孰料程阙淡淡地瞟他一眼,“苏尧,你挺大方啊。”
苏尧笑:“为了博美人一笑,当然得大方点。你不得比我更大方?”
“不用。”程阙说:“我能给的不多。”
“什么?”苏尧问的时候比商未晚还急切。
程阙捏着牌在指间把玩,薄唇轻启,语气淡淡:“真心。”
说完漫不经心地看向商未晚,半开玩笑地问:“行么?”
在场众人都哄笑起来,哄笑声中间杂着几句质疑。
“程二,你他妈有心呢?”
“心在哪儿,我看看?是不是黑的?”
“……”
可那双桃花眼并未理会旁人的调侃,只盯着商未晚看。
传来的眼神格外深情。
商未晚自诩还算会看人,但却看不懂程阙,更猜不透他的心思。
但……
“不行哦。”商未晚微笑着朝他们摇摇头:“你们都不太符合我的择偶标准。”
“那你择偶标准是什么?”苏尧问。
商未晚站起来,168的身高又配了五厘米的高跟鞋,站在包厢里十分出众。
在场没人能把视线从她身上移开,有种绚丽夺目的美。
“温柔。”商未晚缓缓道:“绅士,顾家,有亲和力,学历高。”
一个又一个标准抛出来,苏尧的脸色越来越难看。
程阙却低敛眉眼,不知在想什么。
难以揣度。
“最重要的是。”商未晚看向他们:“我平等地讨厌每一个不学无术的富二代。”
不卑不亢。
席间有女人冷笑了声:“还不就是仇富?”
商未晚看过去,是坐在苏尧旁边的女人之一,和她目光对视时充满了鄙夷,似是给苏尧出气一样地骂:“像你这样的穷酸姑娘,能攀上高枝儿就不错了。仗着自己有几分姿色就挑肥拣瘦的,你去哪能找到这么舍得给你花钱的主儿?真是不识抬举。”
商未晚却只是淡漠地看着她。
良久,商未晚淡声道:“是啊,我嫉妒这些生在罗马,还要拿条绳把我当狗遛的人,不行吗?”
女人听出来,这是在骂她自甘当狗。
正欲反驳,却对上了商未晚那双淡漠的眼,忽地心虚。
“我也没仗着自己有几分姿色就为所欲为。”商未晚平静地说:“他们衡量过我,我也衡量他们,有什么不对?只不过我觉得,他们也不过如此。”

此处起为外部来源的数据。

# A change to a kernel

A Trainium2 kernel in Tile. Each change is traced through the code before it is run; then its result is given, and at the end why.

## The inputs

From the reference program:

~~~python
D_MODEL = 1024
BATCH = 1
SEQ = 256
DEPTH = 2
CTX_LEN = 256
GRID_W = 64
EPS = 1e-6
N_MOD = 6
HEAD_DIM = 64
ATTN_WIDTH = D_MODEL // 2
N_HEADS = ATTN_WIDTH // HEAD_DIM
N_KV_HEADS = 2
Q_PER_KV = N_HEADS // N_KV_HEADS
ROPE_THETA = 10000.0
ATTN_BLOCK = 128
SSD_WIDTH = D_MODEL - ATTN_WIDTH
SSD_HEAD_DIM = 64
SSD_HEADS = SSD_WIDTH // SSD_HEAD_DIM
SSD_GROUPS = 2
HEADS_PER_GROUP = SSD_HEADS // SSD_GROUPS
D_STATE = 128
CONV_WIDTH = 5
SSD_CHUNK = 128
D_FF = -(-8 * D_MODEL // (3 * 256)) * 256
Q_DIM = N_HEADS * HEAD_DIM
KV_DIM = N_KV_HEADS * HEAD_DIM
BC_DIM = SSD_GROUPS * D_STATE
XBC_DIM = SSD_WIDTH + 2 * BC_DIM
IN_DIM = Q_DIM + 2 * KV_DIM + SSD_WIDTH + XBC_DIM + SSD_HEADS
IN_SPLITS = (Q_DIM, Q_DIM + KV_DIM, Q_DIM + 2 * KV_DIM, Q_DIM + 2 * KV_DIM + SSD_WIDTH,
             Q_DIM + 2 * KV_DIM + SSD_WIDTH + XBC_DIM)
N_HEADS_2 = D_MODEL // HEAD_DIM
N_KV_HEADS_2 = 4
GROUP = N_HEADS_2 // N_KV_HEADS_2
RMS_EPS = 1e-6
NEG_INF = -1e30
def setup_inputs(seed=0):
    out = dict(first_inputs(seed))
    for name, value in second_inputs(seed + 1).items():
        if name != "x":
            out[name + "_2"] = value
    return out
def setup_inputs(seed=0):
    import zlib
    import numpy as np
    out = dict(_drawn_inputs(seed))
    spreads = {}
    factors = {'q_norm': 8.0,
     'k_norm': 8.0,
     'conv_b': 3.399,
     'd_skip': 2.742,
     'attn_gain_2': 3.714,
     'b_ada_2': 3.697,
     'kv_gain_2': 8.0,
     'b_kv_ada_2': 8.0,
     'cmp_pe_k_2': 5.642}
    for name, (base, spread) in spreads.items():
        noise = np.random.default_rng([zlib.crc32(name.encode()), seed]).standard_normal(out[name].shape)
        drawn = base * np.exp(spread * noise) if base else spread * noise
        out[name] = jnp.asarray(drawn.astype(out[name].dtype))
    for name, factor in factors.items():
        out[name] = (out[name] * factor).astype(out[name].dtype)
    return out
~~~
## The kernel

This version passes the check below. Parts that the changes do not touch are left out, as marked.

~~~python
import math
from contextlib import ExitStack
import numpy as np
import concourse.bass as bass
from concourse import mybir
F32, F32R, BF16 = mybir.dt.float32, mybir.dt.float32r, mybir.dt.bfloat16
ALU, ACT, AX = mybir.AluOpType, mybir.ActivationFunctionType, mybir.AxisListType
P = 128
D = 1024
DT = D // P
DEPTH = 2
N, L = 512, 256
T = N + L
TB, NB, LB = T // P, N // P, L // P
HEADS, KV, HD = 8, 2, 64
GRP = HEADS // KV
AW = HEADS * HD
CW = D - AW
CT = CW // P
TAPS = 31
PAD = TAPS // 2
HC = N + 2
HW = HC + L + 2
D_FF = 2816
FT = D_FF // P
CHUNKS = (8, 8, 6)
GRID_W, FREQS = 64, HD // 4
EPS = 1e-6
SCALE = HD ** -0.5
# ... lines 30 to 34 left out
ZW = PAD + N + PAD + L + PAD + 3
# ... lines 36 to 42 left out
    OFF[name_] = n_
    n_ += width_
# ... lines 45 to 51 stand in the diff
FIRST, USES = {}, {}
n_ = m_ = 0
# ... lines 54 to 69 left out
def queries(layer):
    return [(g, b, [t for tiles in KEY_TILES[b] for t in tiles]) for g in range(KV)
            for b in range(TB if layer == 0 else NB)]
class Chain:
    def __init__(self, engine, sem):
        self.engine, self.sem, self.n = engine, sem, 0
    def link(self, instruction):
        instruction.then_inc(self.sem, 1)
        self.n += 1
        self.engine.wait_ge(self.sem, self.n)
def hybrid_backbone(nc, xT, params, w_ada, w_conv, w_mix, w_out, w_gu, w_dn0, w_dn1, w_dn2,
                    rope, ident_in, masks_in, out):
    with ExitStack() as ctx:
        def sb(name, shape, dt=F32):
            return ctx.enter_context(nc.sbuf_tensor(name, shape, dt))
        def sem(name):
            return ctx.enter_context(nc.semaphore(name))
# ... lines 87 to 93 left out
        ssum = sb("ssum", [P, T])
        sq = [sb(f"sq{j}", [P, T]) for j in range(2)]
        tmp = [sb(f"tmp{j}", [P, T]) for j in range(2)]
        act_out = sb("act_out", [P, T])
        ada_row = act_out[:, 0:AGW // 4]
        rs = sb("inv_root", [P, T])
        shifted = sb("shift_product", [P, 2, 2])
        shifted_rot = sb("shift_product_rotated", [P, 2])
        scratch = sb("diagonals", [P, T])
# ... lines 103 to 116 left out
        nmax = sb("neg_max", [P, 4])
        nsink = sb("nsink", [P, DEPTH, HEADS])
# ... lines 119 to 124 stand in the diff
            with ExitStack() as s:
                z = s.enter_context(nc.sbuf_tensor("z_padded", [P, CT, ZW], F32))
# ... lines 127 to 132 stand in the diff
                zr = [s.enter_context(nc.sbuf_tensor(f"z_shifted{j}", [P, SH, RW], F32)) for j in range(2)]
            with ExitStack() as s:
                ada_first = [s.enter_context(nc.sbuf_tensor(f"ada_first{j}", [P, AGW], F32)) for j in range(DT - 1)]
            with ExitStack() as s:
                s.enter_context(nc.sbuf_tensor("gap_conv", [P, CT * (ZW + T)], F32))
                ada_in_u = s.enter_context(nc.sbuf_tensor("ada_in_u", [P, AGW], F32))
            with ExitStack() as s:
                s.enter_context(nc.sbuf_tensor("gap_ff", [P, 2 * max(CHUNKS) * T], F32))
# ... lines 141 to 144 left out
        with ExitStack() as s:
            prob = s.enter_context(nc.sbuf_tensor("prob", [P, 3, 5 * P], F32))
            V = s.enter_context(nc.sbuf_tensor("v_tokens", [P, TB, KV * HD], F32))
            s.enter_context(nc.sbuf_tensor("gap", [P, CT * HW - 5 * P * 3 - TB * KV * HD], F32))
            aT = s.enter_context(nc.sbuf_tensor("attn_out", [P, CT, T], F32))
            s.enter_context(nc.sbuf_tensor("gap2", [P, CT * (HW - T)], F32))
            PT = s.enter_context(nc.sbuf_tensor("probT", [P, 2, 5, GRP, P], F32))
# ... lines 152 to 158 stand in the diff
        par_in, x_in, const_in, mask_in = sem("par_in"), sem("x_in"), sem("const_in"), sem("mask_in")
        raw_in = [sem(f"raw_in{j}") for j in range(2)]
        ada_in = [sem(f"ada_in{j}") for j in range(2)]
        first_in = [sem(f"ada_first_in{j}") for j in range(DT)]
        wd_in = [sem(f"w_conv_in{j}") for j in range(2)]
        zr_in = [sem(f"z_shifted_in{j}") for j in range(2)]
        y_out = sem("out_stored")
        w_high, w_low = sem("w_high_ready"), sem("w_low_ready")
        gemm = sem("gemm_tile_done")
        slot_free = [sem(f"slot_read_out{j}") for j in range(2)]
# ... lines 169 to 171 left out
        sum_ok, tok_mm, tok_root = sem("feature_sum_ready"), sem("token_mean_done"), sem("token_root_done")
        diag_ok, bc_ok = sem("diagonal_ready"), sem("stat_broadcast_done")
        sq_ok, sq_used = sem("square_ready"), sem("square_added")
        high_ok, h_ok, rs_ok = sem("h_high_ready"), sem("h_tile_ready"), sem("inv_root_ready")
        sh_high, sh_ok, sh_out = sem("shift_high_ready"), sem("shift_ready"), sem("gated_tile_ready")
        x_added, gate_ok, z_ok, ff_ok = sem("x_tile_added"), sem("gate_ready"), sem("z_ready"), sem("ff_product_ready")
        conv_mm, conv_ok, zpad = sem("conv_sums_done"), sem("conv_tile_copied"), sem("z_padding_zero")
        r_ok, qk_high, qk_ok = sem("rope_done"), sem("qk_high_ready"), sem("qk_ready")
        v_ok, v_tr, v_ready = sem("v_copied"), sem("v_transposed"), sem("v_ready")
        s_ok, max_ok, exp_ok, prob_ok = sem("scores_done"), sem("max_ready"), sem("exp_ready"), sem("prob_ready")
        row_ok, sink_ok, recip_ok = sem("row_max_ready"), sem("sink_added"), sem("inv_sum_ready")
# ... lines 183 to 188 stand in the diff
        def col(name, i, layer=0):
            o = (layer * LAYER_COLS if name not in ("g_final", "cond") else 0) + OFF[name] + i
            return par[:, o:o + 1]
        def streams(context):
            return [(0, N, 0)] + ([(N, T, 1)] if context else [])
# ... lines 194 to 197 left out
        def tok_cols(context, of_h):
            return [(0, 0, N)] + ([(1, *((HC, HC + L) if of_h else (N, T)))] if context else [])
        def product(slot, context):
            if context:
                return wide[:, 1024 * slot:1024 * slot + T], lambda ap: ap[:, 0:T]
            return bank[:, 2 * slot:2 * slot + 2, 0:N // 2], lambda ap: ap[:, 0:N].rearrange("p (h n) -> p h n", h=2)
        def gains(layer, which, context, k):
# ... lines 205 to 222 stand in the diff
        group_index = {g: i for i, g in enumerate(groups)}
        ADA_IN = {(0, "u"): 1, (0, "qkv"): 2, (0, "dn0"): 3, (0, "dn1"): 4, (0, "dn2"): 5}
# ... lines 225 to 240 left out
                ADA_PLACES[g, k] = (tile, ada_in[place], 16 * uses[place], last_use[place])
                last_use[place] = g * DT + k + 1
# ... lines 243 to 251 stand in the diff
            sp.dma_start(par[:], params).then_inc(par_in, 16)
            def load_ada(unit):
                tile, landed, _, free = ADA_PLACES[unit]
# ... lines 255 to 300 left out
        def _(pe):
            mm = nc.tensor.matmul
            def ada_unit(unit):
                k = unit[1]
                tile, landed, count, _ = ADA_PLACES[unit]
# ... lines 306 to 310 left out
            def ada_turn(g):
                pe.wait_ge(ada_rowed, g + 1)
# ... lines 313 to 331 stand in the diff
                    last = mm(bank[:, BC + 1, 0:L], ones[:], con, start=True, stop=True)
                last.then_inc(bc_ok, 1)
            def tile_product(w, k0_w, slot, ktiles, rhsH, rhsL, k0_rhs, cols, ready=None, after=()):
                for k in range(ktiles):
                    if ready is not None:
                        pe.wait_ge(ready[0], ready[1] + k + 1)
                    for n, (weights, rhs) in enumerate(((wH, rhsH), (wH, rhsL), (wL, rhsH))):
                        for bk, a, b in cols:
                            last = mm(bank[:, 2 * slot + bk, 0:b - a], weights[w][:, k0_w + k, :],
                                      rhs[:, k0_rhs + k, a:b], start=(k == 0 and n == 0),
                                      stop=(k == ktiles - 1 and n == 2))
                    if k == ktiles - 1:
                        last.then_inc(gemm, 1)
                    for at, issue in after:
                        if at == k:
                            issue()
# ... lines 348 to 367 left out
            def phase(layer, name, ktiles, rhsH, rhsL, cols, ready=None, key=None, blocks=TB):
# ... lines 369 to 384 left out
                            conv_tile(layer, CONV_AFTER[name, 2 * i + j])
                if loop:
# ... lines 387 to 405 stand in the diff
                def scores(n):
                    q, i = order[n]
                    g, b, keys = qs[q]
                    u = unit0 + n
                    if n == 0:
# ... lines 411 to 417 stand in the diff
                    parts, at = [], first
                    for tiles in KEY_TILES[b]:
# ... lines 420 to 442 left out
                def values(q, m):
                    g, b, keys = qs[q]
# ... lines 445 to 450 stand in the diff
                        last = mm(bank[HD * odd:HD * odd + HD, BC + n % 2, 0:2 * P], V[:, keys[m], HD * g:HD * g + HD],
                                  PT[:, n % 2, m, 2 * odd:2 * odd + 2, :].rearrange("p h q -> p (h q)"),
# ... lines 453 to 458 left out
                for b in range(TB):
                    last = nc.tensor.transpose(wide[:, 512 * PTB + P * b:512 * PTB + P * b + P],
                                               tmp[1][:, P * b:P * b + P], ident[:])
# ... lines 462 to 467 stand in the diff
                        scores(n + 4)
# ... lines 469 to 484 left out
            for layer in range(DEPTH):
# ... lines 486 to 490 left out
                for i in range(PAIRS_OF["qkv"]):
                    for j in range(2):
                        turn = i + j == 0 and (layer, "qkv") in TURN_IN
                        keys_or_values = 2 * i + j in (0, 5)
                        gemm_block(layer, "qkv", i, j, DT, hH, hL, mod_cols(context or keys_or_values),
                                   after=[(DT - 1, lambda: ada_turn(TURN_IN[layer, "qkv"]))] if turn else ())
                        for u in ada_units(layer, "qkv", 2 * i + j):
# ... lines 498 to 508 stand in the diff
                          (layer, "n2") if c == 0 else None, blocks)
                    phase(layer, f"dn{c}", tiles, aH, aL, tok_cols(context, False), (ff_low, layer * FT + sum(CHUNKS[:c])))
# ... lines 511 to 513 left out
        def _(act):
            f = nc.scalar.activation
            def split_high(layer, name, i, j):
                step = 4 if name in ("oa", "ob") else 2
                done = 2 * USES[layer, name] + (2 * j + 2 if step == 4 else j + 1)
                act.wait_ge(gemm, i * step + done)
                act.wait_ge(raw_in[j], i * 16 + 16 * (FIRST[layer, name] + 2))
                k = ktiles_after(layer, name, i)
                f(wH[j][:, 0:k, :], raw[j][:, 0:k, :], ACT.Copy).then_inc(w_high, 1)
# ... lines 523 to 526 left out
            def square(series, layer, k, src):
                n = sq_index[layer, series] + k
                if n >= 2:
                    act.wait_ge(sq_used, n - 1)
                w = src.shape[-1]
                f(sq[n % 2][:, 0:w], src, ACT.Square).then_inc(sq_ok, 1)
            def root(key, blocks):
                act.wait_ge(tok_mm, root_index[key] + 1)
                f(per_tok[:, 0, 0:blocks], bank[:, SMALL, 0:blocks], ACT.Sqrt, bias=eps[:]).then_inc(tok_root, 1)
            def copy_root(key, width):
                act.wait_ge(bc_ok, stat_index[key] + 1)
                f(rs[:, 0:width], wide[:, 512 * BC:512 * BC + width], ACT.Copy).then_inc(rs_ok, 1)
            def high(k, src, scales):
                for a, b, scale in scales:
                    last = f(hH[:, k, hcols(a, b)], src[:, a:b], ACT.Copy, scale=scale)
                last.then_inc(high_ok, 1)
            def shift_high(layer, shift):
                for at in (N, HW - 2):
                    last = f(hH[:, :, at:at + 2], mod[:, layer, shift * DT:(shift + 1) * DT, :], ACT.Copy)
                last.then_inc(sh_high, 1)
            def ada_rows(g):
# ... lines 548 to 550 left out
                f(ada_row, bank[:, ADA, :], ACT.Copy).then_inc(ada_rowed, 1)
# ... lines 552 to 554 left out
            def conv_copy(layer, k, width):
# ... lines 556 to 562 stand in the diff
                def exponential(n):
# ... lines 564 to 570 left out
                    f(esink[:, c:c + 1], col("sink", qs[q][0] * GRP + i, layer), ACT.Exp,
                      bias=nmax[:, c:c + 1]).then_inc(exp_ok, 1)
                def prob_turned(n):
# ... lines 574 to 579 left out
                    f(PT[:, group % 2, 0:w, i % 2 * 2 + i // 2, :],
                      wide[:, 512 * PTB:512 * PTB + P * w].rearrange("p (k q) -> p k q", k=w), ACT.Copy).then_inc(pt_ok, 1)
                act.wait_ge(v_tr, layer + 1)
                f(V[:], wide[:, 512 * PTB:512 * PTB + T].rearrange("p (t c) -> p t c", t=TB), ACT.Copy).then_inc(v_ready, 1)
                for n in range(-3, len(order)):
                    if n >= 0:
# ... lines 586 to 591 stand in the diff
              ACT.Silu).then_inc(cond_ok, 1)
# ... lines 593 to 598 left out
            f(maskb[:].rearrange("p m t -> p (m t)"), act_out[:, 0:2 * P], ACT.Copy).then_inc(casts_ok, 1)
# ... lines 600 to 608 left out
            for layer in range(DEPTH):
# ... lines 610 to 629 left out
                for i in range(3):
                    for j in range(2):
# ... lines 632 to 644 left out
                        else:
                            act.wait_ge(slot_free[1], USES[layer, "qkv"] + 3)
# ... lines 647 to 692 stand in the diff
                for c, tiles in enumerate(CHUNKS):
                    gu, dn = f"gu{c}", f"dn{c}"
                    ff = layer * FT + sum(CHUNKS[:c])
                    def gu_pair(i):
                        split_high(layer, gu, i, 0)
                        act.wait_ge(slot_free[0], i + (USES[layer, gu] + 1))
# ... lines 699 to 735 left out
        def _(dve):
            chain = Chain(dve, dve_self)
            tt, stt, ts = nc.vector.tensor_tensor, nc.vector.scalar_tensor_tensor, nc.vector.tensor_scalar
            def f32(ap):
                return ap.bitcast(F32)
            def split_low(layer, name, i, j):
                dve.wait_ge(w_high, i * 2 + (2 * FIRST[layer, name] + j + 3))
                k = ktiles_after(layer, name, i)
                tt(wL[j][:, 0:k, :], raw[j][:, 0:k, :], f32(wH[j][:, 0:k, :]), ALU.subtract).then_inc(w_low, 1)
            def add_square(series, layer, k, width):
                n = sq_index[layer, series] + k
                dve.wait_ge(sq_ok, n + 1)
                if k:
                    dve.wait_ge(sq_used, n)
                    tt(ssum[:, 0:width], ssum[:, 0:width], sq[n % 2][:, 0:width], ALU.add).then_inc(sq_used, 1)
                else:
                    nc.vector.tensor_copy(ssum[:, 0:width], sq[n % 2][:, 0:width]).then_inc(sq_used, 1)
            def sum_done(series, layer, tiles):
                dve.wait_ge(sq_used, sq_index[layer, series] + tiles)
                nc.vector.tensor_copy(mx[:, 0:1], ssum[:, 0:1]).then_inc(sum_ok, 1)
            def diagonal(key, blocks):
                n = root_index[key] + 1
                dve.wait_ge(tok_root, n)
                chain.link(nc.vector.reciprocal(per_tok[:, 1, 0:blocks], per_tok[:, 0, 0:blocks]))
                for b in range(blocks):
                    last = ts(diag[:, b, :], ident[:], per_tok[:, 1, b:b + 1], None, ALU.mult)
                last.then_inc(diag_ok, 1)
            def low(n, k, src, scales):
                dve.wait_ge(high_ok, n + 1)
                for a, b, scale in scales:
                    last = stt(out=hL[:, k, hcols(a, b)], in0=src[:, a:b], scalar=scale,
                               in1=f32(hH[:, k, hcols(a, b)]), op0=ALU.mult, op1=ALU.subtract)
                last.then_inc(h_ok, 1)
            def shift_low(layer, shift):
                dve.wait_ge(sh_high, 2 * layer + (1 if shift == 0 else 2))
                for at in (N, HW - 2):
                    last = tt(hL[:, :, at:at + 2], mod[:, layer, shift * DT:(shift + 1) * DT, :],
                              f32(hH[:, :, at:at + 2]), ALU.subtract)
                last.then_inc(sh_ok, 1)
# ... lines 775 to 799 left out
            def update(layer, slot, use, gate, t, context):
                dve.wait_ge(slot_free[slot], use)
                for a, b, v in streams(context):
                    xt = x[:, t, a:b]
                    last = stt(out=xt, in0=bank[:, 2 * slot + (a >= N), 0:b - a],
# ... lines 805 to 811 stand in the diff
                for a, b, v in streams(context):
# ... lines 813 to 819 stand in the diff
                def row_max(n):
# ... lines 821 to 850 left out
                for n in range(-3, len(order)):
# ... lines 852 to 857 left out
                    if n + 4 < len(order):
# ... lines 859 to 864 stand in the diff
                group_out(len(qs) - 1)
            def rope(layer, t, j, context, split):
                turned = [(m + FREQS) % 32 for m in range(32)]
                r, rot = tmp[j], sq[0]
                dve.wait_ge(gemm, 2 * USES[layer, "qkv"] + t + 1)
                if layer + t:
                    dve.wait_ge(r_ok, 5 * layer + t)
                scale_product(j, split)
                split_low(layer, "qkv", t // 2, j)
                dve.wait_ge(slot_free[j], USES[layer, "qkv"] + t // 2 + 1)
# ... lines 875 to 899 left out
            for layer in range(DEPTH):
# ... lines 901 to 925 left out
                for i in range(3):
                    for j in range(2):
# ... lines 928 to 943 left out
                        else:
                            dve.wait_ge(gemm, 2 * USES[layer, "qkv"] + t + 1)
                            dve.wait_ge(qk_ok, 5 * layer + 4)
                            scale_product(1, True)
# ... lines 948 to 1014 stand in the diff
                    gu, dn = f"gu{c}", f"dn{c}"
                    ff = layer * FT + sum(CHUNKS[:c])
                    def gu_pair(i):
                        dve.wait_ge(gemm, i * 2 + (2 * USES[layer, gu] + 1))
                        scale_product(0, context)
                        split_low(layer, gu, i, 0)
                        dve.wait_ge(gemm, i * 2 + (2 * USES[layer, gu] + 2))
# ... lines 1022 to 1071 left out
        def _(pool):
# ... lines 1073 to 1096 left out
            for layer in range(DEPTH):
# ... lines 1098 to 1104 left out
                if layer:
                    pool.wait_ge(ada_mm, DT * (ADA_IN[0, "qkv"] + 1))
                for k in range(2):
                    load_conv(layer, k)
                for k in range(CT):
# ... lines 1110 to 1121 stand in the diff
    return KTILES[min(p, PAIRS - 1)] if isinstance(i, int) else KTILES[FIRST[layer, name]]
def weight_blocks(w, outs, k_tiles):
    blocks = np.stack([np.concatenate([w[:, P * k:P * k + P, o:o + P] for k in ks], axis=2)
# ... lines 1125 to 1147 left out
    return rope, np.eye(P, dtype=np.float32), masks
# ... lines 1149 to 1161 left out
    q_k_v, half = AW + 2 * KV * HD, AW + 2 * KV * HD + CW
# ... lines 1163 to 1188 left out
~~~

说完低头看了眼已经撸起袖子的周悦齐,“齐齐,我们走,这种热闹不看也罢。”
周悦齐立刻站起来,伸手指着刚才出头的女人:“我说你有病吧?你自己钓凯子就以为全世界的女人都跟你一样?我真服了。”
小公主师范毕业,学的都是怎么教育学生,没学过骂人。
这会儿语尽词穷。
商未晚拉着她往外走,只听周悦齐喊:“苏尧,你今天要是不跟她分了,这辈子都别跟我说话。”
最后两个字都变成了回音。
因为周悦齐已经被拉到了走廊,包厢门关上。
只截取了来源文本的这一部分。